All that said, I suppose it is possible that the historical process of establishing these theological truths may well have followed the pattern you’re noting - given an initial view of the data, perhaps an early theologian made a hypothesis of sorts, and in the process of searching Scripture, his colleagues pointed out some conflict his formulation made with some other revealed truth or Scripture, and in practice “falsified” said hypothesis… and what we know as doctrines today are in practice those hypotheses that have not been otherwise falsified by Scripture. The classification of various trinitarian formulations as heresy are essentially this - the falsification of a hypothesis based on alternate data.

That said, I still think there is a wide gap between scientific theories, in which we have a literal universe of new discoveries waiting for us, and zounds of new knowledge we can gain by advances in technology and methods, and hence the real possibility of all kinds of new knowledge that can modify our established theories - and the historic Christian doctrines, for which all the facts, in toto, have already been laid out before us and are exhaustively available, hence where there is essentially no new knowledge or bona fide new facts to be gained… any falsification would come about through a new understanding or formulation of data we already have, not through acquisition of new data.

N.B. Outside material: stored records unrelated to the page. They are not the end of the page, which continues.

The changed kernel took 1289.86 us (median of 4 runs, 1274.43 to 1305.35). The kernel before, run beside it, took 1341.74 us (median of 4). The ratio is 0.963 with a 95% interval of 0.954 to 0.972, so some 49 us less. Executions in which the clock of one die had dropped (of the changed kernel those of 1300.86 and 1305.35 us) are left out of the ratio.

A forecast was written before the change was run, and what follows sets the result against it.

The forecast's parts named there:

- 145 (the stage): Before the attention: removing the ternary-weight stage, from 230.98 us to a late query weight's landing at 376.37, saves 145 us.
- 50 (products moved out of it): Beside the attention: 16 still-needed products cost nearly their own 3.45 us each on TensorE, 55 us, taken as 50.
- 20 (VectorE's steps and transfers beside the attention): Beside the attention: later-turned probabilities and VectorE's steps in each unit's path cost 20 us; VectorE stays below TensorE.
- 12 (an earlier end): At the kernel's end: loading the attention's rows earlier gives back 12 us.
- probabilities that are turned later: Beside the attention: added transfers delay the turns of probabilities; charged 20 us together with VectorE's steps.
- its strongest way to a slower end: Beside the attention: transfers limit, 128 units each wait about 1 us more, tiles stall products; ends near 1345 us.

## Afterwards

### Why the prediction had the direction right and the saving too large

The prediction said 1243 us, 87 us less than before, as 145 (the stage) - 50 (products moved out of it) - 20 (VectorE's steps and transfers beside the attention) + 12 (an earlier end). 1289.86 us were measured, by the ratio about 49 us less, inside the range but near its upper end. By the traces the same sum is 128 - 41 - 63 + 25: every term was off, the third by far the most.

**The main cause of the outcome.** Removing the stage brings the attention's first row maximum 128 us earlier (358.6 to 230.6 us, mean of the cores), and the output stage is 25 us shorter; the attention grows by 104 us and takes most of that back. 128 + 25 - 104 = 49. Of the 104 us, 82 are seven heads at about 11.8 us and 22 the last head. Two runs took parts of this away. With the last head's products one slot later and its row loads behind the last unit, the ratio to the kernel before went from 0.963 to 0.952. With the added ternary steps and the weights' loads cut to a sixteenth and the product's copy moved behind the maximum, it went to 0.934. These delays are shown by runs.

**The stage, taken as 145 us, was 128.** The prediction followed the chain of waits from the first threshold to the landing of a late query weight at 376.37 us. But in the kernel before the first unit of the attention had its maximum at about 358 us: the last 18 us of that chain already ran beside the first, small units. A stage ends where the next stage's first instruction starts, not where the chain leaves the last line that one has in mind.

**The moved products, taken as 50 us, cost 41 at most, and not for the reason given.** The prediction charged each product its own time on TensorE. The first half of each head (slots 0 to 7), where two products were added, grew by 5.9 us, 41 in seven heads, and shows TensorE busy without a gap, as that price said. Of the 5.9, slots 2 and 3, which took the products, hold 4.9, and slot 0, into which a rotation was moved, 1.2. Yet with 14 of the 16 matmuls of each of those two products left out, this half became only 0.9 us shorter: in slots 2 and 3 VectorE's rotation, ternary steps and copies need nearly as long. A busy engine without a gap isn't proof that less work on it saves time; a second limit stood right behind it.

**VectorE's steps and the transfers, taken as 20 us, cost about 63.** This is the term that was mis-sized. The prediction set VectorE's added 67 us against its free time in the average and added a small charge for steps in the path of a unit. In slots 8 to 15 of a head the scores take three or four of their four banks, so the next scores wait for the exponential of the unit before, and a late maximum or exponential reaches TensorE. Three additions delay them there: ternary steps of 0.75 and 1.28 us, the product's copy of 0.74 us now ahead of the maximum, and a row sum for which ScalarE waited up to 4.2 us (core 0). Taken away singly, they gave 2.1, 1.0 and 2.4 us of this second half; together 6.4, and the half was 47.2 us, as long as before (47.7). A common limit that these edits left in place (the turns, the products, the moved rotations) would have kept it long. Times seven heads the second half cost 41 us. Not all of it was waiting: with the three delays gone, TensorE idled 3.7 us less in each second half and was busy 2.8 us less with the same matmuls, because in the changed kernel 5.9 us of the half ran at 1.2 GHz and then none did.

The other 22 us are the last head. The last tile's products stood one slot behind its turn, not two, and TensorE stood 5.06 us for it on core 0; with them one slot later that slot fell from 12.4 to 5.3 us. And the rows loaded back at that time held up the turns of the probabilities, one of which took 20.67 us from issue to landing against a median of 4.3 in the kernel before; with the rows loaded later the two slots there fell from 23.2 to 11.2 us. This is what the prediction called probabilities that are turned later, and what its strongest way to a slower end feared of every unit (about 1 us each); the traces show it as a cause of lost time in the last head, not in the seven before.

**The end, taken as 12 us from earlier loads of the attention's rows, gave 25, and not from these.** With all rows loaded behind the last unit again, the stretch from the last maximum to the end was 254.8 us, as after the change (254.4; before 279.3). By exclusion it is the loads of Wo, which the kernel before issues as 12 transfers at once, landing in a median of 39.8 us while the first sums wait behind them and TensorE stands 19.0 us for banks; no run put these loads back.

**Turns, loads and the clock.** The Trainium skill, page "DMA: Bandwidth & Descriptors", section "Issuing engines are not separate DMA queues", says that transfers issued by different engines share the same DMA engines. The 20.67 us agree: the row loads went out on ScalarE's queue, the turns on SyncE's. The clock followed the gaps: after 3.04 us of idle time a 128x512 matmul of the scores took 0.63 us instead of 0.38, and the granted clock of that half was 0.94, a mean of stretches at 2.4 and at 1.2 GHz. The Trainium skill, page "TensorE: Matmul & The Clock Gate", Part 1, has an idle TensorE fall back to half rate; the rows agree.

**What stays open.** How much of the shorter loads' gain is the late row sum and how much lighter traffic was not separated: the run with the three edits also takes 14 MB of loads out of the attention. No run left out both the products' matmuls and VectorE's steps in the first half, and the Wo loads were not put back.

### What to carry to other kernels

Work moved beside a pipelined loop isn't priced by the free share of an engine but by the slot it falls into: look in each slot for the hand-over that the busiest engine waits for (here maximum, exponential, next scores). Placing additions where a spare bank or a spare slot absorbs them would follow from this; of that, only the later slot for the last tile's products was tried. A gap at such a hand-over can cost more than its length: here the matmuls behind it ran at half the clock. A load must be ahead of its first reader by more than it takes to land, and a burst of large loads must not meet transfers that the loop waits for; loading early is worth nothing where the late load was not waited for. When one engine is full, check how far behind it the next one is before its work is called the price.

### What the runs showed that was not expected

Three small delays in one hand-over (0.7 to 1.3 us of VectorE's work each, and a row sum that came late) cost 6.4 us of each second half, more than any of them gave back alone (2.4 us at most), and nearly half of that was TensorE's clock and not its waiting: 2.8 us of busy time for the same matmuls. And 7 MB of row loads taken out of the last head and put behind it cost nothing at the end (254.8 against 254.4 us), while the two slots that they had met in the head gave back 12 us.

But that’s just a quick knee-jerk reaction. Thoughts?

1 Like

Interestingly enough, I was reading an old paper by the astronomer James Jeans from 1919 where he refers to the nebular hypothesis of the origin of the solar system as a “scientific doctrine.”

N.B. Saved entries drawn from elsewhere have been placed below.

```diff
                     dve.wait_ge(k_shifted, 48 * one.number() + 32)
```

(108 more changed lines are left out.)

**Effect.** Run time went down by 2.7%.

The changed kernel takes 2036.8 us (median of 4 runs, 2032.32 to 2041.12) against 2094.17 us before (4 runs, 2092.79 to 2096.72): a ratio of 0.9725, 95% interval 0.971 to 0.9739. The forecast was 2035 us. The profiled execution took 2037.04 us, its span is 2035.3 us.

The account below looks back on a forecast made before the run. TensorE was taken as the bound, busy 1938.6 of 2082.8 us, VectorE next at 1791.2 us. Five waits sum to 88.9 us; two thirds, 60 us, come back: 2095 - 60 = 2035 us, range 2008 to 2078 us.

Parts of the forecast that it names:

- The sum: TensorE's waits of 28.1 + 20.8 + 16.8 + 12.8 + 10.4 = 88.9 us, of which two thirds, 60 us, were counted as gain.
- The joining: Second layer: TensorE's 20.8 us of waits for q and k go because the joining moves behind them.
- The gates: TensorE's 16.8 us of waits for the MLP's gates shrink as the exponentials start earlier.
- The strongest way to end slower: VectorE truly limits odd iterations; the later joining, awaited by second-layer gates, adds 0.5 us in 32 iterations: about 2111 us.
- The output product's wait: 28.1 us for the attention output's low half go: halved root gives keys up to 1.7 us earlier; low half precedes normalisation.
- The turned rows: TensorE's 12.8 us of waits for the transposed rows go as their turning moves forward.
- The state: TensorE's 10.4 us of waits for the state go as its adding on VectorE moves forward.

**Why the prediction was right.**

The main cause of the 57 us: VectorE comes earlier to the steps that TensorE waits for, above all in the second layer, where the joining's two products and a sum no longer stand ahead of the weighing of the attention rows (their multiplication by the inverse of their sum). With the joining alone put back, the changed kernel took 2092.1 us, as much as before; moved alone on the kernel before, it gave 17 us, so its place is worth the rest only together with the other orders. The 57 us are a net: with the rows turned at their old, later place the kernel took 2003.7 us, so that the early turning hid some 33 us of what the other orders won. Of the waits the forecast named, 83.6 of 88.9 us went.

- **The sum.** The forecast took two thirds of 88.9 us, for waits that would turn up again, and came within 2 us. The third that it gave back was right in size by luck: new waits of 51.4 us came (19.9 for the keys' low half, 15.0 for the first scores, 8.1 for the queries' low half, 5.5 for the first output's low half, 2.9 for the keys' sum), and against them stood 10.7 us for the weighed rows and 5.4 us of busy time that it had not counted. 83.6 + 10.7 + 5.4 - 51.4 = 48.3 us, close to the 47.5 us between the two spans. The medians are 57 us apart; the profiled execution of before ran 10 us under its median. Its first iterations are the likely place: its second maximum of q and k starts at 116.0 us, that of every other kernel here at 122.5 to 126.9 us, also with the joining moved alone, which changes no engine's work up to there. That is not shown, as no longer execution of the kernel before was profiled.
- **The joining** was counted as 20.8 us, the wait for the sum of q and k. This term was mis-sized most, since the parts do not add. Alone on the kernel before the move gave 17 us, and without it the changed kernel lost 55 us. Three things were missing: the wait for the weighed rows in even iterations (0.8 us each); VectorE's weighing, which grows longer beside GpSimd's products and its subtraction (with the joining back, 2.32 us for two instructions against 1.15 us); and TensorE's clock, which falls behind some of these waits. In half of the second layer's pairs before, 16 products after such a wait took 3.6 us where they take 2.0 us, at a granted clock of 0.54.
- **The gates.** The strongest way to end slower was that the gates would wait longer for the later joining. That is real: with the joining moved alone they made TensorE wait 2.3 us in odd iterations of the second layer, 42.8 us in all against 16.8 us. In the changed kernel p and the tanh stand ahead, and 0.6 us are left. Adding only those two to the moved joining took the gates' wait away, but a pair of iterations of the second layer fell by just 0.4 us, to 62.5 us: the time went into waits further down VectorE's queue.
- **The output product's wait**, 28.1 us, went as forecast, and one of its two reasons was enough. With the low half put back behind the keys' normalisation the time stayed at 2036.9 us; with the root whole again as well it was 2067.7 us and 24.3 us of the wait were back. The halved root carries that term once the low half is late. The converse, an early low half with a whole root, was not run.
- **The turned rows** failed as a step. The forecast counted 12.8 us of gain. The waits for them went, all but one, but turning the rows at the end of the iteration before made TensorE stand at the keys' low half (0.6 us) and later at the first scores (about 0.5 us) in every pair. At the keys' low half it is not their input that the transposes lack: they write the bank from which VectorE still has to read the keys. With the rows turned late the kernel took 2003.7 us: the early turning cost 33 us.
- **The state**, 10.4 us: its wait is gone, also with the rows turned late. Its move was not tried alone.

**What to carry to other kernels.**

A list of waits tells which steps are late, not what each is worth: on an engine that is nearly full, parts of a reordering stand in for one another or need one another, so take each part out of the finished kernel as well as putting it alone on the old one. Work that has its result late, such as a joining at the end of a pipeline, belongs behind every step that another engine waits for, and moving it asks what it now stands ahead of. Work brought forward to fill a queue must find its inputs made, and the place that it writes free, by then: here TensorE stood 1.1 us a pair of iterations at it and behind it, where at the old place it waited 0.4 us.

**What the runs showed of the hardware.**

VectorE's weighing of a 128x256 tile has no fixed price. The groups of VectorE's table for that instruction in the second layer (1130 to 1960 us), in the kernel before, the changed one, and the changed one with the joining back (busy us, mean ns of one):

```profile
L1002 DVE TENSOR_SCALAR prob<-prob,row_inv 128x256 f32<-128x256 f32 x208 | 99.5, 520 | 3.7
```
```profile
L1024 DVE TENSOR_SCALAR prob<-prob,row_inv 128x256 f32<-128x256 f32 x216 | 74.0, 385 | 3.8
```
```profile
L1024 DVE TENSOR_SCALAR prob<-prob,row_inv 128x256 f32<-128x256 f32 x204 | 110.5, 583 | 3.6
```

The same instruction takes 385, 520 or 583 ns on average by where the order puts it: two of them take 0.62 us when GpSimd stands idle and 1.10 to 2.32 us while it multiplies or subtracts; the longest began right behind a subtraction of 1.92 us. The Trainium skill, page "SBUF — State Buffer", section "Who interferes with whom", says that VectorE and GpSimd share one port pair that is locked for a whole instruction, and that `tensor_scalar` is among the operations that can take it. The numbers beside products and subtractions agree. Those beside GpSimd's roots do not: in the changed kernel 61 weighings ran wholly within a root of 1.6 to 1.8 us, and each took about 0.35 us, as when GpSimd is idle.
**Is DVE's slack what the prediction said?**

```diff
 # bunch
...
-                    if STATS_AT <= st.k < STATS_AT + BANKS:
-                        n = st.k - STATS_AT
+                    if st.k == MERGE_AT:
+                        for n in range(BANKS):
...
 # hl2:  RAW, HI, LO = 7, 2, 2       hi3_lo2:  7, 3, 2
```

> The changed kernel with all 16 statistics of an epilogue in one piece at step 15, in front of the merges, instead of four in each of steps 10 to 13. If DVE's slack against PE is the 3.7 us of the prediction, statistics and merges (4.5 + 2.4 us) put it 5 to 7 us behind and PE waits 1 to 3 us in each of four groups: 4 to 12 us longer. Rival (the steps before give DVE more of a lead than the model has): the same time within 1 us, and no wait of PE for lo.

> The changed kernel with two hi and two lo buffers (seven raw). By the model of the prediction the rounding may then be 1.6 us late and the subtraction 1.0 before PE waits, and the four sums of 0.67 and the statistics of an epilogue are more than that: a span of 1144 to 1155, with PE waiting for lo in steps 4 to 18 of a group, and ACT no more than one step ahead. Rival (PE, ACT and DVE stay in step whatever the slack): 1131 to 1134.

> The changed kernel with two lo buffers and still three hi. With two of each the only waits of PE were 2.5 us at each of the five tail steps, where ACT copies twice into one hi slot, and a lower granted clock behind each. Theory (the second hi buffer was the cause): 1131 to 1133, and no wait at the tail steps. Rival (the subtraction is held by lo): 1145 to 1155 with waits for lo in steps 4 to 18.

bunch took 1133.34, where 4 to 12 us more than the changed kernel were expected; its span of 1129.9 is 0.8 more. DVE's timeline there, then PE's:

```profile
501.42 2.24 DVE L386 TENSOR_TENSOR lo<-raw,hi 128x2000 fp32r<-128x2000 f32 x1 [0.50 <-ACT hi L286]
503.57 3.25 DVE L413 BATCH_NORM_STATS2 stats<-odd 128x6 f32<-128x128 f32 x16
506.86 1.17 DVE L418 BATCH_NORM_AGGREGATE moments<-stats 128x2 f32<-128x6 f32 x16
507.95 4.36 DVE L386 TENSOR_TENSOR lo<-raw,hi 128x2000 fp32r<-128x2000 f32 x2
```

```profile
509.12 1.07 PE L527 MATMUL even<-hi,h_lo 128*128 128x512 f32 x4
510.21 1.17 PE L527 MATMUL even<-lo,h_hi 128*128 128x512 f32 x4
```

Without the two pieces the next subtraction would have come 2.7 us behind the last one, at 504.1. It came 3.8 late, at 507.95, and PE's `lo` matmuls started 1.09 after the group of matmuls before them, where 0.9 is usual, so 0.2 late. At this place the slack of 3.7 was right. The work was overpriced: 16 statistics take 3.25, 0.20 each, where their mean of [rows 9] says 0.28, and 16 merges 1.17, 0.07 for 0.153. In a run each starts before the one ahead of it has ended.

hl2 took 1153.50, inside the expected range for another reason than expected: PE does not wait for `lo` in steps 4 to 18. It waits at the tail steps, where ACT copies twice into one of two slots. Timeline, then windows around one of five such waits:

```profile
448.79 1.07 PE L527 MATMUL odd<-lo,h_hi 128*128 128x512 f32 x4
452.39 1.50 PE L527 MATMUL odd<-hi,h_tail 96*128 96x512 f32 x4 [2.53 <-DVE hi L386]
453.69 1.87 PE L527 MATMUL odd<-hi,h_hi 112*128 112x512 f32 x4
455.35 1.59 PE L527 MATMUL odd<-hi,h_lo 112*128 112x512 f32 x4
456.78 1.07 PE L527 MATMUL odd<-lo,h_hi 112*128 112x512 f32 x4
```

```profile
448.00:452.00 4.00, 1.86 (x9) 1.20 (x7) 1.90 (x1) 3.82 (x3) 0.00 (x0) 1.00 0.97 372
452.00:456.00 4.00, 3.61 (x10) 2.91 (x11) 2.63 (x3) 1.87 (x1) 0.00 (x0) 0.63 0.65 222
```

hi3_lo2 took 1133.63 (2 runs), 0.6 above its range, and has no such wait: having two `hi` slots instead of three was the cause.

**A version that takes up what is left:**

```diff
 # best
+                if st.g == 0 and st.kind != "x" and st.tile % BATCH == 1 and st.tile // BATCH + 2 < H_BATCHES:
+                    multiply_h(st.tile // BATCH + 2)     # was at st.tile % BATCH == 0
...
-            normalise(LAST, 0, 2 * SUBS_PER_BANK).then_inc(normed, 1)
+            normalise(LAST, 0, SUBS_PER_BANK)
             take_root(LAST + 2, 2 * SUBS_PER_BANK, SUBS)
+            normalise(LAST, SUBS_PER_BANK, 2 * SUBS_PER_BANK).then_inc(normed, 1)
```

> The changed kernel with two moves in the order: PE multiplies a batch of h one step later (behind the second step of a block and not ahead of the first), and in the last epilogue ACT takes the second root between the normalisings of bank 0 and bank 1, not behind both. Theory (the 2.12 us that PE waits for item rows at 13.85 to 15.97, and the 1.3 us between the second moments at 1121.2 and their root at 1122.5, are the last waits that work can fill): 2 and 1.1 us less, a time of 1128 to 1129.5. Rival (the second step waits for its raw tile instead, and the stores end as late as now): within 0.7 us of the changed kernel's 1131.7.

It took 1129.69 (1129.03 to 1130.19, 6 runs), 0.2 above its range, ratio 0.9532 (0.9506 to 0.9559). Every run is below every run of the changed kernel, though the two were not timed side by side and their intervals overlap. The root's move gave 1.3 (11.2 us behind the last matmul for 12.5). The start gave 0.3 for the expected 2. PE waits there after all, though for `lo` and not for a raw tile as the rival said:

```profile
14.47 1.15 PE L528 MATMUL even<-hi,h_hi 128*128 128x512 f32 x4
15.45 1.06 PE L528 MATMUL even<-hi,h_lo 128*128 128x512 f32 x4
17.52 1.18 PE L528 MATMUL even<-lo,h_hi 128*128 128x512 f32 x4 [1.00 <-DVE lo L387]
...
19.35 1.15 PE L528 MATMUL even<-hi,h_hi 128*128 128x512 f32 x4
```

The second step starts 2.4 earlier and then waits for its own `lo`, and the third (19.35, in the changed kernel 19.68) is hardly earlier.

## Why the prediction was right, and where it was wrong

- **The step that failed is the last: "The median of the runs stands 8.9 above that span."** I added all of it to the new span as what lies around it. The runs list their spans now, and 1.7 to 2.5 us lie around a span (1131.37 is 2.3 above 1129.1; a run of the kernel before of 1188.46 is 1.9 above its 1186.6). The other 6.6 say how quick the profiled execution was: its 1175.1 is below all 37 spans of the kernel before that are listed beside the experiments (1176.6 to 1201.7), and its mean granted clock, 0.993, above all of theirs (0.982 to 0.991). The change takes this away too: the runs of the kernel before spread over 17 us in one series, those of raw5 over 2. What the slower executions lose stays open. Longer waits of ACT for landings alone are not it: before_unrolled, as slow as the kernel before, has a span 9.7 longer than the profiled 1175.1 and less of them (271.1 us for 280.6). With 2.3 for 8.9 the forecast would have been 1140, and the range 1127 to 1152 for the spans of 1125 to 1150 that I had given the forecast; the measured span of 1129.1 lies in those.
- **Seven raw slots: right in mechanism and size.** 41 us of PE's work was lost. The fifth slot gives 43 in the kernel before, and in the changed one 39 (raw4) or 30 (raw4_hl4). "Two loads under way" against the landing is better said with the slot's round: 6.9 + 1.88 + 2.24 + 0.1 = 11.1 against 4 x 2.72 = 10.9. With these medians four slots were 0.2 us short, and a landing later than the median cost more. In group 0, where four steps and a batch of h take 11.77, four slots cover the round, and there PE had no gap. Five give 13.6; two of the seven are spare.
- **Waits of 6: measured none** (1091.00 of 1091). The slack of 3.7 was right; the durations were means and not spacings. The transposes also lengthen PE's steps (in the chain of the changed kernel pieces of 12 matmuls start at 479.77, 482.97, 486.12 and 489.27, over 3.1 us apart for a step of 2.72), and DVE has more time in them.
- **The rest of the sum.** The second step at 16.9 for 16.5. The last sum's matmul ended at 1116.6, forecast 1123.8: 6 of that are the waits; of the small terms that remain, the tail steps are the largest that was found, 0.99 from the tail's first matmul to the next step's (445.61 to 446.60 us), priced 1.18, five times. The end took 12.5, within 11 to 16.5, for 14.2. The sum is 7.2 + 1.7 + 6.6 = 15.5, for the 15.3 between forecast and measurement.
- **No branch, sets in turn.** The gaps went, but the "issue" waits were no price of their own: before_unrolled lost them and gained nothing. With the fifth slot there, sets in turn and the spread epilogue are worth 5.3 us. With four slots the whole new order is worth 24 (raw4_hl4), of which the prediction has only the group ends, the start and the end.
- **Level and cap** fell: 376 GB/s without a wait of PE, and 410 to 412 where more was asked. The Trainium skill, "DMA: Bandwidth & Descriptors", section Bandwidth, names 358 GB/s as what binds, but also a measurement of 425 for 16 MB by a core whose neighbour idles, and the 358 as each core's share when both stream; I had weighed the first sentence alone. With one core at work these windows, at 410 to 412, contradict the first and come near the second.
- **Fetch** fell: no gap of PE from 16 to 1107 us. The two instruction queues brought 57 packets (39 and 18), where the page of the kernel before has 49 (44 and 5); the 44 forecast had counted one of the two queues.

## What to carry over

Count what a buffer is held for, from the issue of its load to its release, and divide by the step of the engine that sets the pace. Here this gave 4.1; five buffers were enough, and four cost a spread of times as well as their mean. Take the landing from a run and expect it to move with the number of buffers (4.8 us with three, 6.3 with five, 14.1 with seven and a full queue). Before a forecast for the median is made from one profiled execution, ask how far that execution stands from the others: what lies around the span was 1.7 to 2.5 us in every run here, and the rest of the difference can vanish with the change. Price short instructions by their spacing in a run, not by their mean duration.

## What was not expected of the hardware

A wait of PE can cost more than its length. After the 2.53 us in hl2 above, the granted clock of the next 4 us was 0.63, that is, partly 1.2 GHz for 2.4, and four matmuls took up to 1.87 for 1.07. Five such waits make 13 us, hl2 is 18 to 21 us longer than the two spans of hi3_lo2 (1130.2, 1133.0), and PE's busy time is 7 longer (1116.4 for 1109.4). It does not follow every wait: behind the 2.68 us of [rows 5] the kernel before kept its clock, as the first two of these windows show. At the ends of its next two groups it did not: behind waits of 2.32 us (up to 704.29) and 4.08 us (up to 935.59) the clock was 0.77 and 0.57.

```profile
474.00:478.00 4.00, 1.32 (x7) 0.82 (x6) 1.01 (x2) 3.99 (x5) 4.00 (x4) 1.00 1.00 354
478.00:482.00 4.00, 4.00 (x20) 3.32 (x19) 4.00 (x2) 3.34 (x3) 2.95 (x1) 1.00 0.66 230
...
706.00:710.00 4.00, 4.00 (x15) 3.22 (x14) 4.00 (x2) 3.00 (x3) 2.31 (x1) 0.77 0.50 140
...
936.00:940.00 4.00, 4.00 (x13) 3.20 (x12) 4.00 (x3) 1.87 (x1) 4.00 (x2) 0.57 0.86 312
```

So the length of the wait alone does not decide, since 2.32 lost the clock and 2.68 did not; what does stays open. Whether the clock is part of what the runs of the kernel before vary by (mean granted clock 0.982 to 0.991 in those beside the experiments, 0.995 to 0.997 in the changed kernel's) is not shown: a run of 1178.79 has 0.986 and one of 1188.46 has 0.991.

I think that is an interesting analogy. Where it breaks down is that theological doctrines are generally non-negotiable. We can’t just dispense with the Trinity and still consider ourselves Christians in the Nicene sense, whereas if evidence was found tomorrow that completely discredited evolution, scientists could reject evolution and could still be considered good scientists. In fact, if they didn’t reject it, they would cease to be good scientists. Of course, there are some anti-evolutionists who would argue that evolution is a doctrine in the sense of being a dogma that is non-negotiable for scientists. I think that outlines a fundamental difference between scientific orthodoxy and theological orthodoxy. Theological orthodoxy requires acceptance of the right beliefs whereas scientific orthodoxy requires holding to the right methods. You can propose any hypothesis you want and it can be good science as long as it is based on evidence and testing predictions. That is probably why analogies between a theological doctrine and a scientific theory tend to break down at a certain point.